## TASK GOAL
Write out all the data again, exactly as it stands.

## SOURCE DATA
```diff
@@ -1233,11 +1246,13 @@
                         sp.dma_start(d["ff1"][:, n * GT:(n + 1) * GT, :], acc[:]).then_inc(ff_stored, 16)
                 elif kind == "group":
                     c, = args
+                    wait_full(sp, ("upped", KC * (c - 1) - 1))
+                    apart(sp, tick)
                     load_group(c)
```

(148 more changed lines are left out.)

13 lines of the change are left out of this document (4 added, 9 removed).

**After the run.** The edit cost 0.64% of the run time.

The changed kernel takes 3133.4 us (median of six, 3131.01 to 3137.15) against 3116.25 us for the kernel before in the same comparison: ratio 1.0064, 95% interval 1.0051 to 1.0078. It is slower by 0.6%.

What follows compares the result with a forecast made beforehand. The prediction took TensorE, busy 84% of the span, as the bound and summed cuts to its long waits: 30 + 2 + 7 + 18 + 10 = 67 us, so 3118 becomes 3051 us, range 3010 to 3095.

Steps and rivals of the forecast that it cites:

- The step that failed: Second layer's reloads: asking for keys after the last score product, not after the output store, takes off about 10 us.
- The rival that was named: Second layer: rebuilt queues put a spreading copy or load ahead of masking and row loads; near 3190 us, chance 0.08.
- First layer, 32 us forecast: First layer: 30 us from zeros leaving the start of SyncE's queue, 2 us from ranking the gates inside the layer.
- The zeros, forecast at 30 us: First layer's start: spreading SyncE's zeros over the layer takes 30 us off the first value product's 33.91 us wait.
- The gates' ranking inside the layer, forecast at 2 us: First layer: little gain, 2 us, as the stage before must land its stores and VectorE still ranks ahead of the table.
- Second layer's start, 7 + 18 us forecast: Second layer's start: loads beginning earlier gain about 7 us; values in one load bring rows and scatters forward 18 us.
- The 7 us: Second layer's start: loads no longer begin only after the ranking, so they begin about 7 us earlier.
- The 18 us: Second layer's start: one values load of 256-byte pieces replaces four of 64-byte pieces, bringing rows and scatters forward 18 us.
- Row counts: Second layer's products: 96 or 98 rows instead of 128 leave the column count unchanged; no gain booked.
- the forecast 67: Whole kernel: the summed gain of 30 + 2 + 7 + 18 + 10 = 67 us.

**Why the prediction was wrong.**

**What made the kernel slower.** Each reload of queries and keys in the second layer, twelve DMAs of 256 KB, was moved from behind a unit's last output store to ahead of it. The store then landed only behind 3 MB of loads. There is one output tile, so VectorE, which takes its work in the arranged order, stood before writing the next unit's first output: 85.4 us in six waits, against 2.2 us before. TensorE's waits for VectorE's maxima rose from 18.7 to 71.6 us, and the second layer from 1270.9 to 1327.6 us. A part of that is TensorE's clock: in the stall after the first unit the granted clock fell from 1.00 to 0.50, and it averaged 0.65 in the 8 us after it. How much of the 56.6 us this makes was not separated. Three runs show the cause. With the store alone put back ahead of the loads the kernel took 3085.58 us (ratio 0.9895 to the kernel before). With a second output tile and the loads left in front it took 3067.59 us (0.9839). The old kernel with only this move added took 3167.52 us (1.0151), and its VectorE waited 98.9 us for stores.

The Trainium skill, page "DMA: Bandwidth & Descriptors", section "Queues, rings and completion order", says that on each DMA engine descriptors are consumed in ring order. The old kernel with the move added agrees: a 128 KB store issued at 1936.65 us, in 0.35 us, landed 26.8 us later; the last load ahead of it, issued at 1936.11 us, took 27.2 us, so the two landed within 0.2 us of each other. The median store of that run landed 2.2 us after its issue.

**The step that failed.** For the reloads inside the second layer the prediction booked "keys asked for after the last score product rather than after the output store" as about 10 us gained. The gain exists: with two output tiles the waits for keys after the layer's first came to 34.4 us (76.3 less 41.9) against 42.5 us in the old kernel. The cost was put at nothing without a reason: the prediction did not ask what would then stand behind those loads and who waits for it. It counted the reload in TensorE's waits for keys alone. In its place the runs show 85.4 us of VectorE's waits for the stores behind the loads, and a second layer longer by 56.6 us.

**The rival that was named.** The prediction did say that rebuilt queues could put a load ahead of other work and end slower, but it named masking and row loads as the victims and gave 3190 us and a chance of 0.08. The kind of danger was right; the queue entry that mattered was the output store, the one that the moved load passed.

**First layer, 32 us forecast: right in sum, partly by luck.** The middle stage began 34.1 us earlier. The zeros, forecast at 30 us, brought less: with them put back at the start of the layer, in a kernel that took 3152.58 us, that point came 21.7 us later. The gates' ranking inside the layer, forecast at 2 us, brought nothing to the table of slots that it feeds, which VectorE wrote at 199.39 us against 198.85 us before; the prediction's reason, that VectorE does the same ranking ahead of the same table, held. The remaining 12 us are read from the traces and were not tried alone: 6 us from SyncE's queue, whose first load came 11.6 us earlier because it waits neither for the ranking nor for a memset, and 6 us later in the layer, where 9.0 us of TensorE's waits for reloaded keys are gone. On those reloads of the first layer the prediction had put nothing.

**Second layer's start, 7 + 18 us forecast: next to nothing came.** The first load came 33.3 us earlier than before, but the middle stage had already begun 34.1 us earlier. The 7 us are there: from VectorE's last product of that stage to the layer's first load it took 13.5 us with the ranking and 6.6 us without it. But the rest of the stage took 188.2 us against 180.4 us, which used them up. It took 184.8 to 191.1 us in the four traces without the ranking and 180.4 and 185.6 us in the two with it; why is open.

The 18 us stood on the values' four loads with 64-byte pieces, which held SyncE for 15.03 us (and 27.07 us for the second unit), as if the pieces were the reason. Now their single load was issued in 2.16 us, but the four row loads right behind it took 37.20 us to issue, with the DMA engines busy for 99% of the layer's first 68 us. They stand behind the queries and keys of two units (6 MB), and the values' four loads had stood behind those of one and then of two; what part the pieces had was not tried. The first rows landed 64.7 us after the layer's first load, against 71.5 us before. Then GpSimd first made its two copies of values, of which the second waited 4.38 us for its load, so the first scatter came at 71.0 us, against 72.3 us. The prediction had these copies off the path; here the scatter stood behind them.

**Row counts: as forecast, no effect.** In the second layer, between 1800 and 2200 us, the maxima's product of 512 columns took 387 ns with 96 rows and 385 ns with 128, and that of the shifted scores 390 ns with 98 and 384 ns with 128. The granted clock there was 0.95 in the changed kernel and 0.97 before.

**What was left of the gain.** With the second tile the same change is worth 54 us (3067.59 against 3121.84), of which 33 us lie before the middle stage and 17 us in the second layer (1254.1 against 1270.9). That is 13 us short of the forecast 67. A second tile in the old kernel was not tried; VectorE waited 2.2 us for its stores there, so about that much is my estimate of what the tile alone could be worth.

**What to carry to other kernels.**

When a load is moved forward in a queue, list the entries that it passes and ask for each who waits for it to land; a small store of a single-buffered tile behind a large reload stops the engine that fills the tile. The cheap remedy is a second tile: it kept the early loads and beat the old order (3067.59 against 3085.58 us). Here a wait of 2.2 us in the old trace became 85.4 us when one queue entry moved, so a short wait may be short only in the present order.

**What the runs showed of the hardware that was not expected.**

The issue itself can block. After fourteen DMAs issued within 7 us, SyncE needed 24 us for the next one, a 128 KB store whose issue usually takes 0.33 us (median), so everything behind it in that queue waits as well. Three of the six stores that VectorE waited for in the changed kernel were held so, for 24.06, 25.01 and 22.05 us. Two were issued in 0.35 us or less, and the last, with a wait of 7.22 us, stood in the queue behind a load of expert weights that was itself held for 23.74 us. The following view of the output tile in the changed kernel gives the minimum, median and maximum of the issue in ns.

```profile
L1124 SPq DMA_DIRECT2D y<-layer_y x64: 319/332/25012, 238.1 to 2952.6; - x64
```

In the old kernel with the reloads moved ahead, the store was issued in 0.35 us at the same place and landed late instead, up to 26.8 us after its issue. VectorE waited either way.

## ANSWER TO THE PROBLEM
```diff
@@ -1233,11 +1246,13 @@
                         sp.dma_start(d["ff1"][:, n * GT:(n + 1) * GT, :], acc[:]).then_inc(ff_stored, 16)
                 elif kind == "group":
                     c, = args
+                    wait_full(sp, ("upped", KC * (c - 1) - 1))
+                    apart(sp, tick)
                     load_group(c)
```

(148 more changed lines are left out.)

13 lines of the change are left out of this document (4 added, 9 removed).

**After the run.** The edit cost 0.64% of the run time.

The changed kernel takes 3133.4 us (median of six, 3131.01 to 3137.15) against 3116.25 us for the kernel before in the same comparison: ratio 1.0064, 95% interval 1.0051 to 1.0078. It is slower by 0.6%.

What follows compares the result with a forecast made beforehand. The prediction took TensorE, busy 84% of the span, as the bound and summed cuts to its long waits: 30 + 2 + 7 + 18 + 10 = 67 us, so 3118 becomes 3051 us, range 3010 to 3095.

Steps and rivals of the forecast that it cites:

- The step that failed: Second layer's reloads: asking for keys after the last score product, not after the output store, takes off about 10 us.
- The rival that was named: Second layer: rebuilt queues put a spreading copy or load ahead of masking and row loads; near 3190 us, chance 0.08.
- First layer, 32 us forecast: First layer: 30 us from zeros leaving the start of SyncE's queue, 2 us from ranking the gates inside the layer.
- The zeros, forecast at 30 us: First layer's start: spreading SyncE's zeros over the layer takes 30 us off the first value product's 33.91 us wait.
- The gates' ranking inside the layer, forecast at 2 us: First layer: little gain, 2 us, as the stage before must land its stores and VectorE still ranks ahead of the table.
- Second layer's start, 7 + 18 us forecast: Second layer's start: loads beginning earlier gain about 7 us; values in one load bring rows and scatters forward 18 us.
- The 7 us: Second layer's start: loads no longer begin only after the ranking, so they begin about 7 us earlier.
- The 18 us: Second layer's start: one values load of 256-byte pieces replaces four of 64-byte pieces, bringing rows and scatters forward 18 us.
- Row counts: Second layer's products: 96 or 98 rows instead of 128 leave the column count unchanged; no gain booked.
- the forecast 67: Whole kernel: the summed gain of 30 + 2 + 7 + 18 + 10 = 67 us.

**Why the prediction was wrong.**

**What made the kernel slower.** Each reload of queries and keys in the second layer, twelve DMAs of 256 KB, was moved from behind a unit's last output store to ahead of it. The store then landed only behind 3 MB of loads. There is one output tile, so VectorE, which takes its work in the arranged order, stood before writing the next unit's first output: 85.4 us in six waits, against 2.2 us before. TensorE's waits for VectorE's maxima rose from 18.7 to 71.6 us, and the second layer from 1270.9 to 1327.6 us. A part of that is TensorE's clock: in the stall after the first unit the granted clock fell from 1.00 to 0.50, and it averaged 0.65 in the 8 us after it. How much of the 56.6 us this makes was not separated. Three runs show the cause. With the store alone put back ahead of the loads the kernel took 3085.58 us (ratio 0.9895 to the kernel before). With a second output tile and the loads left in front it took 3067.59 us (0.9839). The old kernel with only this move added took 3167.52 us (1.0151), and its VectorE waited 98.9 us for stores.

The Trainium skill, page "DMA: Bandwidth & Descriptors", section "Queues, rings and completion order", says that on each DMA engine descriptors are consumed in ring order. The old kernel with the move added agrees: a 128 KB store issued at 1936.65 us, in 0.35 us, landed 26.8 us later; the last load ahead of it, issued at 1936.11 us, took 27.2 us, so the two landed within 0.2 us of each other. The median store of that run landed 2.2 us after its issue.

**The step that failed.** For the reloads inside the second layer the prediction booked "keys asked for after the last score product rather than after the output store" as about 10 us gained. The gain exists: with two output tiles the waits for keys after the layer's first came to 34.4 us (76.3 less 41.9) against 42.5 us in the old kernel. The cost was put at nothing without a reason: the prediction did not ask what would then stand behind those loads and who waits for it. It counted the reload in TensorE's waits for keys alone. In its place the runs show 85.4 us of VectorE's waits for the stores behind the loads, and a second layer longer by 56.6 us.

**The rival that was named.** The prediction did say that rebuilt queues could put a load ahead of other work and end slower, but it named masking and row loads as the victims and gave 3190 us and a chance of 0.08. The kind of danger was right; the queue entry that mattered was the output store, the one that the moved load passed.

**First layer, 32 us forecast: right in sum, partly by luck.** The middle stage began 34.1 us earlier. The zeros, forecast at 30 us, brought less: with them put back at the start of the layer, in a kernel that took 3152.58 us, that point came 21.7 us later. The gates' ranking inside the layer, forecast at 2 us, brought nothing to the table of slots that it feeds, which VectorE wrote at 199.39 us against 198.85 us before; the prediction's reason, that VectorE does the same ranking ahead of the same table, held. The remaining 12 us are read from the traces and were not tried alone: 6 us from SyncE's queue, whose first load came 11.6 us earlier because it waits neither for the ranking nor for a memset, and 6 us later in the layer, where 9.0 us of TensorE's waits for reloaded keys are gone. On those reloads of the first layer the prediction had put nothing.

**Second layer's start, 7 + 18 us forecast: next to nothing came.** The first load came 33.3 us earlier than before, but the middle stage had already begun 34.1 us earlier. The 7 us are there: from VectorE's last product of that stage to the layer's first load it took 13.5 us with the ranking and 6.6 us without it. But the rest of the stage took 188.2 us against 180.4 us, which used them up. It took 184.8 to 191.1 us in the four traces without the ranking and 180.4 and 185.6 us in the two with it; why is open.

The 18 us stood on the values' four loads with 64-byte pieces, which held SyncE for 15.03 us (and 27.07 us for the second unit), as if the pieces were the reason. Now their single load was issued in 2.16 us, but the four row loads right behind it took 37.20 us to issue, with the DMA engines busy for 99% of the layer's first 68 us. They stand behind the queries and keys of two units (6 MB), and the values' four loads had stood behind those of one and then of two; what part the pieces had was not tried. The first rows landed 64.7 us after the layer's first load, against 71.5 us before. Then GpSimd first made its two copies of values, of which the second waited 4.38 us for its load, so the first scatter came at 71.0 us, against 72.3 us. The prediction had these copies off the path; here the scatter stood behind them.

**Row counts: as forecast, no effect.** In the second layer, between 1800 and 2200 us, the maxima's product of 512 columns took 387 ns with 96 rows and 385 ns with 128, and that of the shifted scores 390 ns with 98 and 384 ns with 128. The granted clock there was 0.95 in the changed kernel and 0.97 before.

**What was left of the gain.** With the second tile the same change is worth 54 us (3067.59 against 3121.84), of which 33 us lie before the middle stage and 17 us in the second layer (1254.1 against 1270.9). That is 13 us short of the forecast 67. A second tile in the old kernel was not tried; VectorE waited 2.2 us for its stores there, so about that much is my estimate of what the tile alone could be worth.

**What to carry to other kernels.**

When a load is moved forward in a queue, list the entries that it passes and ask for each who waits for it to land; a small store of a single-buffered tile behind a large reload stops the engine that fills the tile. The cheap remedy is a second tile: it kept the early loads and beat the old order (3067.59 against 3085.58 us). Here a wait of 2.2 us in the old trace became 85.4 us when one queue entry moved, so a short wait may be short only in the present order.

**What the runs showed of the hardware that was not expected.**

The issue itself can block. After fourteen DMAs issued within 7 us, SyncE needed 24 us for the next one, a 128 KB store whose issue usually takes 0.33 us (median), so everything behind it in that queue waits as well. Three of the six stores that VectorE waited for in the changed kernel were held so, for 24.06, 25.01 and 22.05 us. Two were issued in 0.35 us or less, and the last, with a wait of 7.22 us, stood in the queue behind a load of expert weights that was itself held for 23.74 us. The following view of the output tile in the changed kernel gives the minimum, median and maximum of the issue in ns.

```profile
L1124 SPq DMA_DIRECT2D y<-layer_y x64: 319/332/25012, 238.1 to 2952.6; - x64
```

In the old kernel with the reloads moved ahead, the store was issued in 0.35 us at the same place and landed late instead, up to 26.8 us after its issue. VectorE waited either way.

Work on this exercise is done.